Cedric Fung

Co-founder of Shou

Stream the future to the present

Goliath Authenticate with Warden

Sep 12, 2012

Goliath is a high performance asynchronous concurrent Rack server, based on Ruby EventMachine, with WebSocket support built in. I've tried to use Goliath to build a chat room, absolutely with user authentication, so Warden comes.

Warden strategy

Warden is a brilliant gem, with simple but detailed documents. Follow the wiki I defined the basic password strategy as below.

Warden::Strategies.add(:password) do
  def authenticate!
    user = User.authenticate(env.params['email'], env.params['password'])
    user.nil? ? fail!('FAIL TO AUTHENTICATE!') : success!(user)
  end
end

Then I can choose when to authenticate the user by the REQUEST_PATH with a custom middleware named Authentication.

class Authentication
  def initialize(app)
    @app = app
  end

  def call(env)
    case env['REQUEST_PATH']
    when '/signout'
      env['warden'].logout
      [200, {}, 'Logged out']
    when '/signin'
      if env['REQUEST_METHOD'] == 'POST'
        env['user'] = env['warden'].authenticate!
        return [302, {'location' => '/'}, self] if env['user']
      end
      @app.call(env)
    else
      env['user'] = env['warden'].authenticate!
      @app.call(env)
    end
  end
end

At last, it's time to use the Authentication in my Goliath WebSocket chat room.

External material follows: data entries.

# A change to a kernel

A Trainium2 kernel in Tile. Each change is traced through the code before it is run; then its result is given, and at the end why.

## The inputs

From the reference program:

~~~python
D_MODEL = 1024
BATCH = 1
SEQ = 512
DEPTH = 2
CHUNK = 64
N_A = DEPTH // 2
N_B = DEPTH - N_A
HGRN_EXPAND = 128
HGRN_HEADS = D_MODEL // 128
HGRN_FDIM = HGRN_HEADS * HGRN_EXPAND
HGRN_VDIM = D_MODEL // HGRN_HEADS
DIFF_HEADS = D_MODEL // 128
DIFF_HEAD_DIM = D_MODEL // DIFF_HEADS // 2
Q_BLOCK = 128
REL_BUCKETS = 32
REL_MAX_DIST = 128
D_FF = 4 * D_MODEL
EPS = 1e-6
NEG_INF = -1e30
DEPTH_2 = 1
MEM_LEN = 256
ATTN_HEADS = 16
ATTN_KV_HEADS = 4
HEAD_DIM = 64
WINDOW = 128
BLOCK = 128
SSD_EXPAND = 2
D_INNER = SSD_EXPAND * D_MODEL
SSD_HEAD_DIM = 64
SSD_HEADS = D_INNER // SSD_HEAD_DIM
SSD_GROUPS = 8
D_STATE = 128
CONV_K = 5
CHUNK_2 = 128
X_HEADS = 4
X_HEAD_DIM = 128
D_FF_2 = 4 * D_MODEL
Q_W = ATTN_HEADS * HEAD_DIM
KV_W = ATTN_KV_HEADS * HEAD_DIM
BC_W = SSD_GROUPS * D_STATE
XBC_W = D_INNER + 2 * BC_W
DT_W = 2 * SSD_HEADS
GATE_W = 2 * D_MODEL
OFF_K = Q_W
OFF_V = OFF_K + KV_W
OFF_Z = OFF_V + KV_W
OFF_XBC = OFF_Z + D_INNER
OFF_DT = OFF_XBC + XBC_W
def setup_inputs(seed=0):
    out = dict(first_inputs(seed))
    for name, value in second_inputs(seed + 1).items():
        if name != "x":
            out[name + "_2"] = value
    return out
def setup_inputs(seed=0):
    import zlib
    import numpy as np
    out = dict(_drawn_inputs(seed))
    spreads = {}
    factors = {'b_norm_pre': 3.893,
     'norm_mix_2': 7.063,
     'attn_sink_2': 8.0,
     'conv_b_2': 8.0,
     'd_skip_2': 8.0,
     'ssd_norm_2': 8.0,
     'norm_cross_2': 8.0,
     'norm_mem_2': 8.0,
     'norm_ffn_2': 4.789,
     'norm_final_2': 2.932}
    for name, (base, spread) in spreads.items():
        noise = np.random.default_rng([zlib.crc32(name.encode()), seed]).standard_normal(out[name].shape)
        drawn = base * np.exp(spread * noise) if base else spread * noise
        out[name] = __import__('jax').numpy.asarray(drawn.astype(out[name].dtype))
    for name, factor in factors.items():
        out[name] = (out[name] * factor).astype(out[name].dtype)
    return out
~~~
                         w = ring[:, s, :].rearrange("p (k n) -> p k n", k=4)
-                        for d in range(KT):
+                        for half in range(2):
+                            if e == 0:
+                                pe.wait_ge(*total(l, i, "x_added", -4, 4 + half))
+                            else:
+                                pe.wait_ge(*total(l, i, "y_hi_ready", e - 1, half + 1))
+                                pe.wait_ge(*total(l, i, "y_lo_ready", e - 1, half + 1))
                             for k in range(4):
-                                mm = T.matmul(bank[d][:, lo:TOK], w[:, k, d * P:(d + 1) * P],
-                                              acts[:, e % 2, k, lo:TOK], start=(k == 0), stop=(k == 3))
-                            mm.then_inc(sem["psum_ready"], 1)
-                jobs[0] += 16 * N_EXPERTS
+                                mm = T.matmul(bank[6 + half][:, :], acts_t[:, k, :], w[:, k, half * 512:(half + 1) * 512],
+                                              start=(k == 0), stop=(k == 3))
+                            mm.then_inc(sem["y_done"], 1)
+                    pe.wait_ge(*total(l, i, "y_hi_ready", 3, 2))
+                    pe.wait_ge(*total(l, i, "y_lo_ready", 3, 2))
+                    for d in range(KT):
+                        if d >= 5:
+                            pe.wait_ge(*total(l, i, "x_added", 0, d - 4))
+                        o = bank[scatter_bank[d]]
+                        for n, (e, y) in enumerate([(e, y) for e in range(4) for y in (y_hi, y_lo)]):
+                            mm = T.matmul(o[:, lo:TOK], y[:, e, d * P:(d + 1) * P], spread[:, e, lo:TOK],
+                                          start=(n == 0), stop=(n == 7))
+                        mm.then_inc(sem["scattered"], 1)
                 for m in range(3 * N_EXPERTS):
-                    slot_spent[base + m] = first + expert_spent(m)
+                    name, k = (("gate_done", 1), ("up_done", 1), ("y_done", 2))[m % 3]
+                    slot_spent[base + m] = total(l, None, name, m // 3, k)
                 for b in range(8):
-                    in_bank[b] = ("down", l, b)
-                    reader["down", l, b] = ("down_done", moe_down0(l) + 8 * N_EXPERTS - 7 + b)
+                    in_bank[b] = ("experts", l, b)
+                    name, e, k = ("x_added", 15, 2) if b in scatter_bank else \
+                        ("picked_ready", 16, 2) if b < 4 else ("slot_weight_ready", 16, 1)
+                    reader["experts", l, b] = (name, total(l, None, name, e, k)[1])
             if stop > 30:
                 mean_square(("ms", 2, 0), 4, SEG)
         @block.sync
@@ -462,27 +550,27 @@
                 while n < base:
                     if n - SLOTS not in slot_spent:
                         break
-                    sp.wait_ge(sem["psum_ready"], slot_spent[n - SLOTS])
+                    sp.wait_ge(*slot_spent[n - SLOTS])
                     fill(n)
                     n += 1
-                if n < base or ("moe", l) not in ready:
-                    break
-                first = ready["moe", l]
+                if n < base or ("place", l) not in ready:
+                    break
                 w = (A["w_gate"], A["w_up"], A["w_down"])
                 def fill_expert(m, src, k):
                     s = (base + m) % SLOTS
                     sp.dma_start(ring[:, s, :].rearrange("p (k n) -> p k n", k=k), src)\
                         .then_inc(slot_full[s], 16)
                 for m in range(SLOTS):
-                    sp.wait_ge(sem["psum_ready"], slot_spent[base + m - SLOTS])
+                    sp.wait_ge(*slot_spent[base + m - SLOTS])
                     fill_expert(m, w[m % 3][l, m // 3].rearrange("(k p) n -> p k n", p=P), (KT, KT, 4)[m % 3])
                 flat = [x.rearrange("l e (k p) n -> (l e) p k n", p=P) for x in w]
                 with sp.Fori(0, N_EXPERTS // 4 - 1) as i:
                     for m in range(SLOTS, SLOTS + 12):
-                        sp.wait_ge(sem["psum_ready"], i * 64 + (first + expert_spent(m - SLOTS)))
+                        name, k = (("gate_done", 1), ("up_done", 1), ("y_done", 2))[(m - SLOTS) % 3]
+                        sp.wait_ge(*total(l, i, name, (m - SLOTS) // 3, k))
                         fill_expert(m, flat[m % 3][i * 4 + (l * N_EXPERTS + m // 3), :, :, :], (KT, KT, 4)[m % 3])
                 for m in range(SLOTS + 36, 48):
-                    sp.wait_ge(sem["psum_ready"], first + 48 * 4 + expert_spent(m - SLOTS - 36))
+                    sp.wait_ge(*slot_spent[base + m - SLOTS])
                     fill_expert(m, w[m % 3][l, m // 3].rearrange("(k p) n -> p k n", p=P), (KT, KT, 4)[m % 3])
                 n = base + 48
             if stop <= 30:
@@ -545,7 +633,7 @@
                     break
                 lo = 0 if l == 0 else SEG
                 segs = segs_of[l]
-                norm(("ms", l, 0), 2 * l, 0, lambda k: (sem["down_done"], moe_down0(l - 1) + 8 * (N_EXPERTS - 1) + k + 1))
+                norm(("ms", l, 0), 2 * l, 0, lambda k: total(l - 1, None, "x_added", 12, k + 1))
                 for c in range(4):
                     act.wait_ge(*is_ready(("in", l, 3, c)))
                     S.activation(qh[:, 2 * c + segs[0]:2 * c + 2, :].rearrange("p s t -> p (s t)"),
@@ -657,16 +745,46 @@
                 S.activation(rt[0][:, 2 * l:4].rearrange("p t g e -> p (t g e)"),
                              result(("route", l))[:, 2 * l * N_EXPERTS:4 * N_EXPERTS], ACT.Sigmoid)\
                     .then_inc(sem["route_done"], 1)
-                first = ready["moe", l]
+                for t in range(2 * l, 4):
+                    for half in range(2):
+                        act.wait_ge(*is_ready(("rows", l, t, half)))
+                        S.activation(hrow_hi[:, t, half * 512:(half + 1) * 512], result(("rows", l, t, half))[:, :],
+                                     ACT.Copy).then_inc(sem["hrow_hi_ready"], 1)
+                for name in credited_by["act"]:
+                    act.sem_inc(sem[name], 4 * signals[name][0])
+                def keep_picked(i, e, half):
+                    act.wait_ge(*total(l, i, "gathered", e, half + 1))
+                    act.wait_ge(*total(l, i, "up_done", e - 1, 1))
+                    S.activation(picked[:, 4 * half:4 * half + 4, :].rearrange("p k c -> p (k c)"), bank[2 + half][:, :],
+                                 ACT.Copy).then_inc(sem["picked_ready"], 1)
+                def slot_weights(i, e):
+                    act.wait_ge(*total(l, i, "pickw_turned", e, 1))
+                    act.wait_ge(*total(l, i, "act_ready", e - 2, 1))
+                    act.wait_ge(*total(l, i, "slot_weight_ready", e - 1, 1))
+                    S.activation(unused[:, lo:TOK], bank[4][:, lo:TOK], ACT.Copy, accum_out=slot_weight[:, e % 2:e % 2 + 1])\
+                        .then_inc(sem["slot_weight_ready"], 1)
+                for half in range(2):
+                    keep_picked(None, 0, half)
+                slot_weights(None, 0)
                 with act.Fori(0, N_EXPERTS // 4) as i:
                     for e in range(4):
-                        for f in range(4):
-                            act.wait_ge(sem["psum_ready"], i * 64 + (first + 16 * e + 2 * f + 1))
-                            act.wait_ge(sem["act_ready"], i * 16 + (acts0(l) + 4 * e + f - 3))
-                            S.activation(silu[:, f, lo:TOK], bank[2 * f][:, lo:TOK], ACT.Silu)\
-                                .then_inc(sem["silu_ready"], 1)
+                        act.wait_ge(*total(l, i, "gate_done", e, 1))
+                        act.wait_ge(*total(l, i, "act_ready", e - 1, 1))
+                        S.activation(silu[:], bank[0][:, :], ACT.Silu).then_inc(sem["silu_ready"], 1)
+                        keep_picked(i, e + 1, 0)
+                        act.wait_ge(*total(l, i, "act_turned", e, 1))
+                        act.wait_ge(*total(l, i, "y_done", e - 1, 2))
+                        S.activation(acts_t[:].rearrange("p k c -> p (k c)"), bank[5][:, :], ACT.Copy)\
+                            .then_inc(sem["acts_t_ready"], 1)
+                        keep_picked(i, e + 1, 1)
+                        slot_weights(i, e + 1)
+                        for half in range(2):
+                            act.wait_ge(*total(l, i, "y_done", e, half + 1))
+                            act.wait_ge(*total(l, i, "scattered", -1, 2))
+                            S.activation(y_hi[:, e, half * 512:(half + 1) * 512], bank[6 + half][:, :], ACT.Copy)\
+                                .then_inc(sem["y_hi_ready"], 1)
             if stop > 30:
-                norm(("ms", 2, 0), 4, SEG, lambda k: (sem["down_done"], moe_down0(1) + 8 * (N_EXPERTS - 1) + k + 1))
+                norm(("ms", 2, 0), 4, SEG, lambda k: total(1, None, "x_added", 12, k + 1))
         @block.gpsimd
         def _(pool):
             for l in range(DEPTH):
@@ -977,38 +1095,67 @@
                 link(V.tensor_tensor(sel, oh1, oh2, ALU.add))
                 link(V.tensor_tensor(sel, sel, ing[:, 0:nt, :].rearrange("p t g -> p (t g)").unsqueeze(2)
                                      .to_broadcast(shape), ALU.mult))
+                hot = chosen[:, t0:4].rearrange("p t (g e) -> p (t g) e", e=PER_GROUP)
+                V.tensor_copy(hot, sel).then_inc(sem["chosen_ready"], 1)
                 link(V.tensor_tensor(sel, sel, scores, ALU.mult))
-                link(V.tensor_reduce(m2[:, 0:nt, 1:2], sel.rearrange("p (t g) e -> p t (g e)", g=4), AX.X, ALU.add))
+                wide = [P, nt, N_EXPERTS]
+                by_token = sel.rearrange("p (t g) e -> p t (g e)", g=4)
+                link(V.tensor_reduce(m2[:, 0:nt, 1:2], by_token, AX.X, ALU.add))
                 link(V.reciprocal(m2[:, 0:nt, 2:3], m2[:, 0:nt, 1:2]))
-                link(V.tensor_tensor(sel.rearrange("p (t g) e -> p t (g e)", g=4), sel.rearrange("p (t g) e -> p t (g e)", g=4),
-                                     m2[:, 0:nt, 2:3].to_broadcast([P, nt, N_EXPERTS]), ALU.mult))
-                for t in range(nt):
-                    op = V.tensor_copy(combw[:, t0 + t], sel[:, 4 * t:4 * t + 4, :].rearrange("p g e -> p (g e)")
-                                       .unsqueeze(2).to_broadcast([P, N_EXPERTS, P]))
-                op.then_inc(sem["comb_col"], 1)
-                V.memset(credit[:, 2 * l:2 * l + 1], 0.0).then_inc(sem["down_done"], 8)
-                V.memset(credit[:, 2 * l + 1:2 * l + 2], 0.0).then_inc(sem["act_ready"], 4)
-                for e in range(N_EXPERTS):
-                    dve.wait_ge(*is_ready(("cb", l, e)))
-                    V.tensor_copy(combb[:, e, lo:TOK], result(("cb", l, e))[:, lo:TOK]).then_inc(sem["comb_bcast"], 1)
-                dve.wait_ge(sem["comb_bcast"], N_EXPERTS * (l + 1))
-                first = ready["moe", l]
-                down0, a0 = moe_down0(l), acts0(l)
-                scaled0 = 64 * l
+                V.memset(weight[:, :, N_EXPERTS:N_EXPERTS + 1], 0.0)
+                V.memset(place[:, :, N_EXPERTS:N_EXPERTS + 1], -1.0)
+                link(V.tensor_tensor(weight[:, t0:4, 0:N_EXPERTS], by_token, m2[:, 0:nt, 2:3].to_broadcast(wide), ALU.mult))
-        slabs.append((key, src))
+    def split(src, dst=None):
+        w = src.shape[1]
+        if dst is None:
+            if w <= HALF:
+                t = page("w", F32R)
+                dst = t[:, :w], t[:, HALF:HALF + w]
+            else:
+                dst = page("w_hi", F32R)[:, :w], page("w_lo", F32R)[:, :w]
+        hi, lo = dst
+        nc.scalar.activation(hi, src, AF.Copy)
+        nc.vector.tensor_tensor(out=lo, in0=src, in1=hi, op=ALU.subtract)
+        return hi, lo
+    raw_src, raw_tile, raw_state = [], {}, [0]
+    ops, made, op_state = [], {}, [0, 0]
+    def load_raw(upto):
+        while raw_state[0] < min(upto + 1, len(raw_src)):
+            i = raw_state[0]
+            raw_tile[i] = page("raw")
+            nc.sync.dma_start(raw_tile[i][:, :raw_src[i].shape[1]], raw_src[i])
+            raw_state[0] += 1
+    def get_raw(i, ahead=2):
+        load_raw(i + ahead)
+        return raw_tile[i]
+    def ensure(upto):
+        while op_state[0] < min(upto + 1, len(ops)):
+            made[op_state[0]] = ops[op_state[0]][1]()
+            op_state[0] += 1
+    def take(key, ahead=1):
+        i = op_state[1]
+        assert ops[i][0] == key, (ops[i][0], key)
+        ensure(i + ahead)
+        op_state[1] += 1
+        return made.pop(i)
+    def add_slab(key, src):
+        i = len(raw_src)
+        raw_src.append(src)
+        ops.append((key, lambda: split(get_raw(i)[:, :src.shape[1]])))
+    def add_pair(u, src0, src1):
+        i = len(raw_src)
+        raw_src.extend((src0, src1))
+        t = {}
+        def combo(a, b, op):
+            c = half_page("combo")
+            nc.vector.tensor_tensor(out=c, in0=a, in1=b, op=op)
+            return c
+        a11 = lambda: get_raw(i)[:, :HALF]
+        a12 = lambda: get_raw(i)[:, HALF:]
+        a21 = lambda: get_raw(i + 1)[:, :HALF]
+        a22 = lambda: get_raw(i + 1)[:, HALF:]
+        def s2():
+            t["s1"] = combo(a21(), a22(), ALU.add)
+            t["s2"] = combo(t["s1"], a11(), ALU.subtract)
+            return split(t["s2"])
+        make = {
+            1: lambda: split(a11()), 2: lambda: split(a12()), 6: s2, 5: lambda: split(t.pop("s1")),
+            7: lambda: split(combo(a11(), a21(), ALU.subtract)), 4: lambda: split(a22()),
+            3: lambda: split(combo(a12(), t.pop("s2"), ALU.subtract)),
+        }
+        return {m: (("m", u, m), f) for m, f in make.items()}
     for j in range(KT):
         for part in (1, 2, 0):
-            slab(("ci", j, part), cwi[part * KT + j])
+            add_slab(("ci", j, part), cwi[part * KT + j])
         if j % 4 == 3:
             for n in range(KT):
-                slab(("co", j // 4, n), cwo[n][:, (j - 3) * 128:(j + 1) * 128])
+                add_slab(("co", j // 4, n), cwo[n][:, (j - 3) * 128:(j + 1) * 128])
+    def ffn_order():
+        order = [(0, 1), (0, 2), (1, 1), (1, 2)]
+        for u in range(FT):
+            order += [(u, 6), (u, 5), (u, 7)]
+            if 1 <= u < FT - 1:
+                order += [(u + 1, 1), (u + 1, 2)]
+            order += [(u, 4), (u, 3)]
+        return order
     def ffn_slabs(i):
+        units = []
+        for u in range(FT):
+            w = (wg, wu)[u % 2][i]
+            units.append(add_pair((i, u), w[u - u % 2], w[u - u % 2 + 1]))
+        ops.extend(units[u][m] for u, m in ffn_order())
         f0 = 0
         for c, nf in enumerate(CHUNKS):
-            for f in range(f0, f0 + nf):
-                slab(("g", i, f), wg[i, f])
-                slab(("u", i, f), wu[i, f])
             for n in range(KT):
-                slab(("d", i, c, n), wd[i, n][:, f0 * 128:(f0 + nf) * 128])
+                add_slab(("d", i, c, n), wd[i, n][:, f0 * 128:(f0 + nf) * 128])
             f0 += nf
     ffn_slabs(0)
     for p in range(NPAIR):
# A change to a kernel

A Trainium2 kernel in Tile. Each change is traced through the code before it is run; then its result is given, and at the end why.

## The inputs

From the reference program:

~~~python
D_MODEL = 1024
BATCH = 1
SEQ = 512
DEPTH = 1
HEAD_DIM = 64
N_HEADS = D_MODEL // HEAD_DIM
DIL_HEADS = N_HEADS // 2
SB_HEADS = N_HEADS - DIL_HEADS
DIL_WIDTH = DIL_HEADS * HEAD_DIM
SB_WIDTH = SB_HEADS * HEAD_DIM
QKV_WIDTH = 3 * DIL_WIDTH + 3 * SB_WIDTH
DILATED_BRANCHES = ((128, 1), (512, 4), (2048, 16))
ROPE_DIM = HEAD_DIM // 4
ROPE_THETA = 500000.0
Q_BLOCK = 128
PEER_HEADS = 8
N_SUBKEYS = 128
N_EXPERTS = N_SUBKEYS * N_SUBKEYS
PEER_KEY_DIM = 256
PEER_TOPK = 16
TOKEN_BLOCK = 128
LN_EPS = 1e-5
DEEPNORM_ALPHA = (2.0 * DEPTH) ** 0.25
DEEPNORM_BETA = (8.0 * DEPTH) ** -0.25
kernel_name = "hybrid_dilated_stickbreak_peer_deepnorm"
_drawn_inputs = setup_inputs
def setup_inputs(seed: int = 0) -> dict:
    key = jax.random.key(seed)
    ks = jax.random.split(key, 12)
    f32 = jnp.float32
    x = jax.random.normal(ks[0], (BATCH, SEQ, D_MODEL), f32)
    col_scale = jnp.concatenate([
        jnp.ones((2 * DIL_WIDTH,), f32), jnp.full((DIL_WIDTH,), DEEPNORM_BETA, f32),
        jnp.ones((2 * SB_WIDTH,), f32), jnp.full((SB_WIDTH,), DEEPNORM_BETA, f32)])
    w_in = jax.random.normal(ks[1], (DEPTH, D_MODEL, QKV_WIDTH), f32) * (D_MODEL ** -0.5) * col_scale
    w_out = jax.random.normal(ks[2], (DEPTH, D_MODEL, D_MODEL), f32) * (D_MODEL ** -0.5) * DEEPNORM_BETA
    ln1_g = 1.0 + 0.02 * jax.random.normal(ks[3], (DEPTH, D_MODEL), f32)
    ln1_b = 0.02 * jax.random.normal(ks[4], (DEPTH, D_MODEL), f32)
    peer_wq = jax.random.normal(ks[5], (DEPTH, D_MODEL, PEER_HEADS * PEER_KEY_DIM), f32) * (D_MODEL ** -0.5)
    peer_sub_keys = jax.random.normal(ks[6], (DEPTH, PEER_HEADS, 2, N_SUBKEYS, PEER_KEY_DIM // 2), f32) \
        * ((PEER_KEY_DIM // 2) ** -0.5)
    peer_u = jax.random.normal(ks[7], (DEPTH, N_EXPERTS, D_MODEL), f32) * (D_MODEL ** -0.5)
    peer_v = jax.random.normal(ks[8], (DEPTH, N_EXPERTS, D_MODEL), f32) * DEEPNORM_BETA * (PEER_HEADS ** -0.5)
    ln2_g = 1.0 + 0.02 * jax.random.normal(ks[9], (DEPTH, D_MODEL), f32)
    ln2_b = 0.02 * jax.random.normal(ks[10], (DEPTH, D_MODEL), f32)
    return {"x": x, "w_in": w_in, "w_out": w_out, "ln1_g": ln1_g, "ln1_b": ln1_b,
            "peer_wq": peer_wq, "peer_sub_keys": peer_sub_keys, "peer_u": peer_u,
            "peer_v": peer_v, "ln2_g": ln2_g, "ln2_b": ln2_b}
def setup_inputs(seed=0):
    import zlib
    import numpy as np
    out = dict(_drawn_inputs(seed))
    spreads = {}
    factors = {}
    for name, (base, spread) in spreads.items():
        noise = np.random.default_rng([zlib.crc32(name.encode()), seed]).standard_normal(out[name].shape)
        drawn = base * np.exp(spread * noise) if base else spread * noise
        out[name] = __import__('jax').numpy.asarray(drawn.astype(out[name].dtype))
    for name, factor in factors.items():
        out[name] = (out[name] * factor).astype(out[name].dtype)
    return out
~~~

class Chat < Goliath::WebSocket
  use Goliath::Rack::Params
  use Rack::Session::Cookie, :key => '_chat_goliath',
    :secret => BCrypt::Password.create(Time.now)
  use Warden::Manager, default_strategies: :password,
    failure_app: Proc.new { |env| [302, {'location' => '/signin'}, self] }
  use Authentication
end 

Thanks to Ruby's beautiful syntax, the code is just self explained.

Troubleshooting

Nothing will be so lucky.

At first, I found Goliath::WebSocket can't handle POST requests. If I want to sign in with a form to post email and password, I got an error:

undefined method `handler' for #<Goliath::Env:0x0000000229e350>

Then I tried to create two different Goliath API, one for HTTP and one for WebSocket. Guess what? Goliath 1.0 will not have a router, so I can't do anything like map '/signin', Authentication.

No road leads to Rome, I can build my own one. Just override the on_body method of Goliath::WebSocket

class Chat < Goliath::WebSocket
  def on_body(env, data)
    if env.respond_to?(:handler)
      env.handler.receive_data(data)
    else
      env['params'] = Rack::Utils.parse_query(data)
    end
  end
end

Finally, I got the Goliath to work. It's a bit harder to handle Goliath than Sinatra or Cramp, because it's an app server more than an app framework. But it deserved.